WITHOUT A NET
Review by Dave Liebman
For me Wayne Shorter is THE composer of the last half century, much like Duke and Monk were for previous eras. Most strikingly there is the constant evolution from the beginning compositions for Art Blakey in the early ‘60s (“Lester Left Town”) through the Blue Note recordings (“Speak No Evil” etc.); the notable “Native Dancer” (“Black Beauty”) and Weather Report (“Elegant People”); and the past 20 years with his solo work (“Three Marias”) of the ‘80s and ‘90s through the present group of the past decade. There is no other composer in the history of jazz with such a progression of stylistic change over that length of time.

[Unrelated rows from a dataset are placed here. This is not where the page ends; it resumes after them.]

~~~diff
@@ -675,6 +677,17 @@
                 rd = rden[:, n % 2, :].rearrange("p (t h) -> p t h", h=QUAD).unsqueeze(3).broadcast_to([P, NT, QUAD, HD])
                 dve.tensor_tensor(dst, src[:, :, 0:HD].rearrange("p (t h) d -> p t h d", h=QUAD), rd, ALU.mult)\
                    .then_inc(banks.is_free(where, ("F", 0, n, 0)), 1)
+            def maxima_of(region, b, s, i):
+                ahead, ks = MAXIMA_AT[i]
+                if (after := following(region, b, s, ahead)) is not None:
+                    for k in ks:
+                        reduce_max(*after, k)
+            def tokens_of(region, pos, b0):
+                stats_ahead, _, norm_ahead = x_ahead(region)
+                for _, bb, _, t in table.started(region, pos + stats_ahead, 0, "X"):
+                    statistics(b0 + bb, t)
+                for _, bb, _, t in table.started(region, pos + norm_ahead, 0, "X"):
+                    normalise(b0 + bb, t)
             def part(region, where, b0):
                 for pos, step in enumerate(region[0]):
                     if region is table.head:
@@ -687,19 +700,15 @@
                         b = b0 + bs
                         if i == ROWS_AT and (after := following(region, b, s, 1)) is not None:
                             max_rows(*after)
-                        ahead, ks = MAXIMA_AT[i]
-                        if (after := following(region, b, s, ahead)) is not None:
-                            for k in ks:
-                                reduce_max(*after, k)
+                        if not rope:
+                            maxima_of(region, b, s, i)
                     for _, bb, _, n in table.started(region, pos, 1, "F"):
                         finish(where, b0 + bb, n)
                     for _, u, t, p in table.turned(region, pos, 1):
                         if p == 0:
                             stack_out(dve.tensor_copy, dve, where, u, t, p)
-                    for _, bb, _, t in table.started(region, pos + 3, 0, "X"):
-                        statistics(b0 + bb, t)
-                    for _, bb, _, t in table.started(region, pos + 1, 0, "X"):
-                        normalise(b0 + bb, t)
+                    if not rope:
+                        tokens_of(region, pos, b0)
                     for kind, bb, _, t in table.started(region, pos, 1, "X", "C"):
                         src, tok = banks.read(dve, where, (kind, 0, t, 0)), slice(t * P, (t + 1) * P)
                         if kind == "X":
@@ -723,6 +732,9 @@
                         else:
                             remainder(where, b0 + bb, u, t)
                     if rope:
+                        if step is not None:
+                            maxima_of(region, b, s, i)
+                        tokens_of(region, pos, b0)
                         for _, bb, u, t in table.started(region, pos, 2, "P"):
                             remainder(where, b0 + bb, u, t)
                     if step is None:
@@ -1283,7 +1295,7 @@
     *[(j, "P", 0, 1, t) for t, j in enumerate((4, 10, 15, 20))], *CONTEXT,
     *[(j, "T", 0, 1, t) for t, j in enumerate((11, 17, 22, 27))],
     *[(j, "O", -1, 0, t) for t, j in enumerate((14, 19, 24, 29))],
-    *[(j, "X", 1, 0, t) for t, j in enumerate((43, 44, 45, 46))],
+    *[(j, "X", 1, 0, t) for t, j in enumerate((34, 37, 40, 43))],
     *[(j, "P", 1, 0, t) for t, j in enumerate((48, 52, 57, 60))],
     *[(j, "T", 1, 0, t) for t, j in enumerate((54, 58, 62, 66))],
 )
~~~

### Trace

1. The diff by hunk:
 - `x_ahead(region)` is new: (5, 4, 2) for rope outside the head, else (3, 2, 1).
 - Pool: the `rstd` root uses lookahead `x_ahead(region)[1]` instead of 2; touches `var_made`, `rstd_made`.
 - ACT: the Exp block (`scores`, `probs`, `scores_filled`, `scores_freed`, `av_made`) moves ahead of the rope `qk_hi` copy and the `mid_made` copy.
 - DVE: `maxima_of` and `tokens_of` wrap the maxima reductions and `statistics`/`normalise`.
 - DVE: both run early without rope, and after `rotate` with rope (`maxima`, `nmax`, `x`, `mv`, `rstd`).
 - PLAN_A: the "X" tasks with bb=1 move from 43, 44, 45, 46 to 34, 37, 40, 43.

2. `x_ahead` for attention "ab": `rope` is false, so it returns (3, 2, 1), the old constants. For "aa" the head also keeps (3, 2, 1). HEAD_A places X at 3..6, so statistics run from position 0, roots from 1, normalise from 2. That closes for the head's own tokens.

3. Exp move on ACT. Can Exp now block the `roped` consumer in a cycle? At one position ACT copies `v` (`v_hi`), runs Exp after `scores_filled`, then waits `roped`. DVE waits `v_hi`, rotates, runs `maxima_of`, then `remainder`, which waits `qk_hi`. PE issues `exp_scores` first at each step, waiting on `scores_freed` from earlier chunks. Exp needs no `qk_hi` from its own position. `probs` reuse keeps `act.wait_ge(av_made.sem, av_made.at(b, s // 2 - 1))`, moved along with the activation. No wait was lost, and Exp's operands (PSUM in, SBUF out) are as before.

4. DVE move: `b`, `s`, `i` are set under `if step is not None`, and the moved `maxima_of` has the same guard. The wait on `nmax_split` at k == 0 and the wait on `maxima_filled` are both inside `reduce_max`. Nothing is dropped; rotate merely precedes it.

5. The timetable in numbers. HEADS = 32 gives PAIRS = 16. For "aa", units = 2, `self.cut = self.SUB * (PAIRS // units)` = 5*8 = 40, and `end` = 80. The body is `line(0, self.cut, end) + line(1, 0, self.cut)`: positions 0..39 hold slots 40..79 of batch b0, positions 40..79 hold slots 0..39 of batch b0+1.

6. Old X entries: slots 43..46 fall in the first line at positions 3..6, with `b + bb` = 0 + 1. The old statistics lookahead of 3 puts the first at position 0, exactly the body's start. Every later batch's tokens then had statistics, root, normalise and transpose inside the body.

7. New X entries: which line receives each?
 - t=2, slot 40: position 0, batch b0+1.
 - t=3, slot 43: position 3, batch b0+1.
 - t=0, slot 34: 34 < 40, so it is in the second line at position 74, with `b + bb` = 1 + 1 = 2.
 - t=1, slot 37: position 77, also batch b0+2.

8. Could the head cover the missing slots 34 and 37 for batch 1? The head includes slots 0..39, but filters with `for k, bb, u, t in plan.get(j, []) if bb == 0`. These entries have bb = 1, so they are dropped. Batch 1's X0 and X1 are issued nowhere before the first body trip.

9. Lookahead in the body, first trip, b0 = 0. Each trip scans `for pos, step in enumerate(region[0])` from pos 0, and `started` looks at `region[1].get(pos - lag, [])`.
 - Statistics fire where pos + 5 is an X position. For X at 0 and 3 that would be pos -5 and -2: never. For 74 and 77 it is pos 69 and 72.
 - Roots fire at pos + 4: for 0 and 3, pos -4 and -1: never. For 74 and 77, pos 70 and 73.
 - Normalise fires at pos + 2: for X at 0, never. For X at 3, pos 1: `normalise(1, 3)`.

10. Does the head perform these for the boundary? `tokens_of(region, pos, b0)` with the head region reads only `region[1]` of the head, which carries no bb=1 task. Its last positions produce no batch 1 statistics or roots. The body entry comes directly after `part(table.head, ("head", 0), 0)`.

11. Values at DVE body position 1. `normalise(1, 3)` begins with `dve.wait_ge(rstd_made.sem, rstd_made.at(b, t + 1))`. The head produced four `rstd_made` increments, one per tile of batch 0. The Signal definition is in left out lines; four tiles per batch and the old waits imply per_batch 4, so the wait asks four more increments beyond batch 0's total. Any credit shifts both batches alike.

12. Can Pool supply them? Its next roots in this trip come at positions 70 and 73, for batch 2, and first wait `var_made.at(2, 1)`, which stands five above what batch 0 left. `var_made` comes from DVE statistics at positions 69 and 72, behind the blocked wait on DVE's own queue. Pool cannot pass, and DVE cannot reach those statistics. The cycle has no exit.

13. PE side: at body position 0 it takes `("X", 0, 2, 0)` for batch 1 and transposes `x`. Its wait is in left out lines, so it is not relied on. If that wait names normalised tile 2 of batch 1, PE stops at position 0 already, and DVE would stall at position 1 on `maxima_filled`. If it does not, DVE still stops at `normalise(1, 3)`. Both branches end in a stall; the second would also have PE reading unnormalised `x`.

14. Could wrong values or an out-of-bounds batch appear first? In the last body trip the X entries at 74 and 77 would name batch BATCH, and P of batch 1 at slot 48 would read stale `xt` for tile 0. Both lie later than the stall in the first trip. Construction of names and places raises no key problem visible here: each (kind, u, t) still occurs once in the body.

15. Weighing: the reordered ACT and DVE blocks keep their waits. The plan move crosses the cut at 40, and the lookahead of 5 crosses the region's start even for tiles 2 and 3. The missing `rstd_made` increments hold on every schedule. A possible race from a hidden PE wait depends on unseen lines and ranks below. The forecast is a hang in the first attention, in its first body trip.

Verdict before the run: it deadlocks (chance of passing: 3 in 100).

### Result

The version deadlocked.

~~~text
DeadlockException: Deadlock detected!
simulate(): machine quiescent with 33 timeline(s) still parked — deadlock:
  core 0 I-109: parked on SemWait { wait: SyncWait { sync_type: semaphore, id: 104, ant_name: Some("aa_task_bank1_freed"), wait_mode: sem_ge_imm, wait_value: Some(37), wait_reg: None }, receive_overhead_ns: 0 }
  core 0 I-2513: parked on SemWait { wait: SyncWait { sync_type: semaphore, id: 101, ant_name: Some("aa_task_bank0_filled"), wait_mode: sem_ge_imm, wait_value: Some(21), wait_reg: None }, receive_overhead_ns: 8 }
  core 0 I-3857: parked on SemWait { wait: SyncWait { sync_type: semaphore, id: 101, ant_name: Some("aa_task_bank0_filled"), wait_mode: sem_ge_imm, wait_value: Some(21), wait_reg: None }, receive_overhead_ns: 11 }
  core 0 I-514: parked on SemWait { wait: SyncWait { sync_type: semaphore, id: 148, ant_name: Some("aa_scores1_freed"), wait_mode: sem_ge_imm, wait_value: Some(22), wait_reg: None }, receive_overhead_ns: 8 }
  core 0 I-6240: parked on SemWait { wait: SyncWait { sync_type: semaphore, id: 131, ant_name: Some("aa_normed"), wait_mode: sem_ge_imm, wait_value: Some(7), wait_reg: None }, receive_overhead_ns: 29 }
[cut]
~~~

As an improviser Wayne’s playing has always reflected the modus operandi that is part and parcel of any great composer’s methodology: theme and variation, timing of events, slow development, etc. These are constants in his playing even as his style has evolved over the decades much like the writing. Wayne is the composer as player while the majority of jazz musicians compose as an extension of their playing The underlying and consistent premise is the constant manipulation of the classic artistic mantra evident across all artistic endeavors… tension and release. To balance surprise and expectation in an evenhanded manner is in the final analysis what makes something work artistically speaking, especially in an improvising genre like jazz where there is no pre-planned agenda. In Wayne’s case this tension/release scenario is clearly and consistently demonstrated across the five elements of music: melody, rhythm, harmony, color and form.
Melodically, Wayne’s choice of notes veer between dense, fast chromatic runs that sound like a blur to clearly lyrical statements, while rhythmically Shorter is constantly on the cusp of inside and over the prevailing pulse rarely if ever playing the lingua franca of dotted/triplet based eighth notes one is used to hearing in jazz. In the harmonic realm everything is there….pedal points, vamps/ostinatos (amazing how much he can get from a one or two bar repetitive pattern) with occasional use of dense harmonies offset by more consonant sonorities. (When Wayne was with Miles Davis, this was largely the opposite case.) Color refers to the instrumental sound which in Wayne’s case includes an unusually diverse array of articulations from marcato/staccato to glissando; a searing sound in the upper register of the soprano sax contrasted with a more transparent and lighter tone in the lower; also extensive use of a wide dynamic range. Form in this discussion means the overall shape and emotional impact of his solos which never follow a predetermined or repetitive pattern. He does often begin haltingly (subtone register of the horn with little spurts of ideas behind the piano) leading to a climax that is crystal clear and not formulaic. Wayne is the ultimate programmatic artist, but subtly accomplished.
This present recording clearly demonstrates the points described above. Credit must be given to the rhythm section that has been together for over a decade. Others of Wayne’s stature present new “projects” year to year but Wayne has stayed the course and apparently agrees with me that a steady group is truly the way to find “improvisational bliss.” The dialogue between John, Brian and Danilo is constant and virtuosic with “solos” often not clearly delineated keeping the listener fully engaged. The three men each contribute in a unique manner: Brian’s explosive drumming marks off the energy and story line of the music; John is absolutely committed to the task of keeping things together while Danilo serves as the front line partner of Wayne both accompanying and as the second soloist.
Returning to Blue Note Records after forty plus years, this live recording is a gem. The standout track that highlights all of the above in one performance is “Pegasus” featuring the group with the Imani Winds. This track alone could stand as a summary of Wayne’s present writing and playing as he approaches 80 years old. There is no doubt that Wayne Shorter has and continues to make a major contribution to the music of our time.